[Opening DATA FOR PROCESSING section]

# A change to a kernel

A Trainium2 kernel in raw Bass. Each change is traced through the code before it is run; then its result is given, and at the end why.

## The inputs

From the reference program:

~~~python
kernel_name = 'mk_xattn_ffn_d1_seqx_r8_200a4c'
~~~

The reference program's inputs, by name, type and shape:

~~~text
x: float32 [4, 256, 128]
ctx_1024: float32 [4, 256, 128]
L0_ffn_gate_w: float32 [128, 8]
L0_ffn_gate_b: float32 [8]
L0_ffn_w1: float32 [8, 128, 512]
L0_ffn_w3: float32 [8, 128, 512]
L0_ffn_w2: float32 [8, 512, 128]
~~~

[Closing DATA FOR PROCESSING section]
[Opening DATA FOR PROCESSING section]

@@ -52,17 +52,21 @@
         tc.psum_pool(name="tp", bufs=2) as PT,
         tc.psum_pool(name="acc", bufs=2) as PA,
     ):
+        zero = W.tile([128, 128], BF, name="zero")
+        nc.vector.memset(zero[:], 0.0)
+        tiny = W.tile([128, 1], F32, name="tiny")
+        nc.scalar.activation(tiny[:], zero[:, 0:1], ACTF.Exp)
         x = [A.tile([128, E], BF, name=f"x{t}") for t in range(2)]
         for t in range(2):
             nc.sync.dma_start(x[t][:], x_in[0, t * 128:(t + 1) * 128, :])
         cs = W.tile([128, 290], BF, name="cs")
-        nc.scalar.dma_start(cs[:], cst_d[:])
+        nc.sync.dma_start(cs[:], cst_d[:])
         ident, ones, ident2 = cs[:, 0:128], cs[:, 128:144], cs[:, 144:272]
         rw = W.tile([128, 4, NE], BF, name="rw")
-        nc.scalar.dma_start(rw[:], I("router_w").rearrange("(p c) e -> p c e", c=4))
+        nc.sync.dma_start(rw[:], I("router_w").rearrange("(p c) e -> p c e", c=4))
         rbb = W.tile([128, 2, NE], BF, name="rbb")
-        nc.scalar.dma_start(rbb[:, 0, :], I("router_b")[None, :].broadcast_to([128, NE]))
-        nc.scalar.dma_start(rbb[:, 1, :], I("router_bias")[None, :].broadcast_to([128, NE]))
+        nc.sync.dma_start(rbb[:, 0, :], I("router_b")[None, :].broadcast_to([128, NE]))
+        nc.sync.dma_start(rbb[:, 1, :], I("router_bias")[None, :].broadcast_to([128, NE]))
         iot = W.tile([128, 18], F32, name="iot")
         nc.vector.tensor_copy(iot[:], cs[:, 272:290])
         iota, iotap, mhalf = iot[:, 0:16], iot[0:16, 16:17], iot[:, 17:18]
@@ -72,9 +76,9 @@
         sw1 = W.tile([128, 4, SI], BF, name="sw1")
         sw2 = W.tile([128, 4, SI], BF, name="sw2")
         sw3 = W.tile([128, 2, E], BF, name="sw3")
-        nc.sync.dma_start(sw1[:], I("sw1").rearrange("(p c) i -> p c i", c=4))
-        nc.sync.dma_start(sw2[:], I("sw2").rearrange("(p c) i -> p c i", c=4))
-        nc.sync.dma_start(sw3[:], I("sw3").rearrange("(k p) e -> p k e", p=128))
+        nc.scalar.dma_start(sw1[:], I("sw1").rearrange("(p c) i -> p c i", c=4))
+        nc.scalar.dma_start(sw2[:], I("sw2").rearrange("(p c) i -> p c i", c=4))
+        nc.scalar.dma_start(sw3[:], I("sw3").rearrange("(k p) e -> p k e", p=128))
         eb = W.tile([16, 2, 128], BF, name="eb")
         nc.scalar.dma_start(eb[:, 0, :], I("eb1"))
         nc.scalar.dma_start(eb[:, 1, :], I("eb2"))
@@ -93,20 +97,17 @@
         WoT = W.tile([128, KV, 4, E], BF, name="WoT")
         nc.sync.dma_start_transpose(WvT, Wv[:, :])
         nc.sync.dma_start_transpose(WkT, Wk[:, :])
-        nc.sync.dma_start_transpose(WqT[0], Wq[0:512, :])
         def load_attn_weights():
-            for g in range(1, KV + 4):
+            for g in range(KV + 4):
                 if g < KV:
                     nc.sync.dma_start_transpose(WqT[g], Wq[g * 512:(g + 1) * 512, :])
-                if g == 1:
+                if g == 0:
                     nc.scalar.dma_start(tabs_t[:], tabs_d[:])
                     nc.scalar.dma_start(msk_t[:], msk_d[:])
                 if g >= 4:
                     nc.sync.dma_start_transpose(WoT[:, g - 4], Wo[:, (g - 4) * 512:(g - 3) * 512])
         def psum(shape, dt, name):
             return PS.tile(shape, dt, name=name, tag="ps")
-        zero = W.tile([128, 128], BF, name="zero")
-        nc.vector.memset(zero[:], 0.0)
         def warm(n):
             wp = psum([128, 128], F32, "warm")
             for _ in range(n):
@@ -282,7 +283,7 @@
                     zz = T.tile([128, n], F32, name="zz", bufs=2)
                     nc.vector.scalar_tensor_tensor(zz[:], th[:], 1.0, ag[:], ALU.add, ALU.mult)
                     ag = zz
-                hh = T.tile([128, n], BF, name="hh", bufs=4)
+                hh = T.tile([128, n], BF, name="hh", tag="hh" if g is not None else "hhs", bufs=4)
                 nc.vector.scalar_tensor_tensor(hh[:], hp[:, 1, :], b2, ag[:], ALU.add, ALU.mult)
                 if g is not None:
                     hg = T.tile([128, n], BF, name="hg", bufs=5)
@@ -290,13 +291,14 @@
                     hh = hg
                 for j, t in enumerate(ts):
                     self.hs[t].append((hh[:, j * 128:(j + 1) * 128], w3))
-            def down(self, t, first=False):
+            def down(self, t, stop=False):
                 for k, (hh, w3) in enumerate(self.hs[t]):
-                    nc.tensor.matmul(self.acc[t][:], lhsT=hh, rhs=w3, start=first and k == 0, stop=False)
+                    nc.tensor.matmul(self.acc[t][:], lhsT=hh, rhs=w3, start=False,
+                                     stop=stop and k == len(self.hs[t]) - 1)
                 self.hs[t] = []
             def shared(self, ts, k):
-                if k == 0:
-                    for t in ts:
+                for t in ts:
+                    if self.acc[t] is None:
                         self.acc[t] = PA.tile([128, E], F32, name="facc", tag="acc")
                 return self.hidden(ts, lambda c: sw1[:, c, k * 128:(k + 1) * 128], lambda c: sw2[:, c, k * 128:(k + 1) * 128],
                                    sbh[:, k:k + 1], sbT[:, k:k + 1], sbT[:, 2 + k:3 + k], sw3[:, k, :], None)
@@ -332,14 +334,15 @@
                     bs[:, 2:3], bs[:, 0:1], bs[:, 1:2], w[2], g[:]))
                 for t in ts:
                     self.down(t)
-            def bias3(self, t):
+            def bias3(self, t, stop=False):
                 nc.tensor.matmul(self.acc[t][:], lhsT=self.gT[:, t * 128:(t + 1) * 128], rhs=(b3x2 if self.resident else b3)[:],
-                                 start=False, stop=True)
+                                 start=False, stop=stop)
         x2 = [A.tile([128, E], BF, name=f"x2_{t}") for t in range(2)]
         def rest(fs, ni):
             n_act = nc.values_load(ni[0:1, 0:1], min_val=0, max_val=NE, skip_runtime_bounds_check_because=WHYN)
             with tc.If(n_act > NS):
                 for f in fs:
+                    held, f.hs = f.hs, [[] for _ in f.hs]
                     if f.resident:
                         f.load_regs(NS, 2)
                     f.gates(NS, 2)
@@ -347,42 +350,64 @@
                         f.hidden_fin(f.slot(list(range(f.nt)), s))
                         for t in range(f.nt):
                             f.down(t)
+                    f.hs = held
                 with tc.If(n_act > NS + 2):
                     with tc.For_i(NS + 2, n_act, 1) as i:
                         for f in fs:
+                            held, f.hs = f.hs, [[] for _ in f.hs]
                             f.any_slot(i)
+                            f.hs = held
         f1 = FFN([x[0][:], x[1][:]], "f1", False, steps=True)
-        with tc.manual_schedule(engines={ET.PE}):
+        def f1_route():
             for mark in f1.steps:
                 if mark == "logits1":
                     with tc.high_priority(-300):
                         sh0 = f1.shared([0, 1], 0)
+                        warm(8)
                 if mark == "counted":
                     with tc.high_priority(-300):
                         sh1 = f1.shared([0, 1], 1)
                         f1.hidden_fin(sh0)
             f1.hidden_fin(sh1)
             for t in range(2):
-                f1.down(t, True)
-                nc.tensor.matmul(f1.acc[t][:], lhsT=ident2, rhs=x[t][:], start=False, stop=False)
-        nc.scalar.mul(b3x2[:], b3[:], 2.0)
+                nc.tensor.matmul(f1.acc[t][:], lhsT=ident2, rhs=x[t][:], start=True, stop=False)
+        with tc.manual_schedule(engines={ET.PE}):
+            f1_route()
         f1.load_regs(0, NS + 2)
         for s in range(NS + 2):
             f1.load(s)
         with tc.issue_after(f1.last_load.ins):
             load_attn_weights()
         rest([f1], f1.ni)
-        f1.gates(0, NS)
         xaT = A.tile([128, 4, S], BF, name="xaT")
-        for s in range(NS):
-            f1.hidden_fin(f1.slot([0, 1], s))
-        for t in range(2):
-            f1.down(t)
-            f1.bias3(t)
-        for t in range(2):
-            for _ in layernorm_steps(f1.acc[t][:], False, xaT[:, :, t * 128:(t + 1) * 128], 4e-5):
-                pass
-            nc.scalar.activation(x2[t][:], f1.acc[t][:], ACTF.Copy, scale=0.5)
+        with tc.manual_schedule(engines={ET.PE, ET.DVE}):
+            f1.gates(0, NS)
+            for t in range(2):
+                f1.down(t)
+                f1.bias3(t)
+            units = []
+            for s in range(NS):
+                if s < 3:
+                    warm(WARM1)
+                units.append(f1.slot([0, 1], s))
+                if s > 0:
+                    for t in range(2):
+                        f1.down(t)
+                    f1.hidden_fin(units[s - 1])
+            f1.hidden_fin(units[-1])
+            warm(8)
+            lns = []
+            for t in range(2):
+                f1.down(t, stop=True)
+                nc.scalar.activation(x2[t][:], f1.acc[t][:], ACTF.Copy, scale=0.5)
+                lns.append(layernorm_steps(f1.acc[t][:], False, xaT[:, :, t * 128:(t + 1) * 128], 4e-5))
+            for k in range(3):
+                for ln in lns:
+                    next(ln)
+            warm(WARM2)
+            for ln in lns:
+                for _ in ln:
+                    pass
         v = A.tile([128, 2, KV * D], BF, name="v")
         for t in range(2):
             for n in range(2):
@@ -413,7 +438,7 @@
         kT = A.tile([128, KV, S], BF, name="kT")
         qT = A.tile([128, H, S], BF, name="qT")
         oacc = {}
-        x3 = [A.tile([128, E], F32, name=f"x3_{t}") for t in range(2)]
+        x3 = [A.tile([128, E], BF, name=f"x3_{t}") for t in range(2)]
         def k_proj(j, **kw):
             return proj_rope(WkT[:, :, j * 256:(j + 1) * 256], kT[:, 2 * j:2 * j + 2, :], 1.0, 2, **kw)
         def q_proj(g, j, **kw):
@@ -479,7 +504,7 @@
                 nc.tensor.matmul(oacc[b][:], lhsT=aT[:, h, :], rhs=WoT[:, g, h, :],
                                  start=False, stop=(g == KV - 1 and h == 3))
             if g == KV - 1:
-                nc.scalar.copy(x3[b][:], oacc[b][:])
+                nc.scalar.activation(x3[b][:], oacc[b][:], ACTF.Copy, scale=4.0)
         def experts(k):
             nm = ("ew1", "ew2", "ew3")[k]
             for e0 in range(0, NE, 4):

[Closing DATA FOR PROCESSING section]

• TRY IT
A single figure is required: the number of lines in the data above in which the word "append" appears.

• COMPLETED EXERCISE
3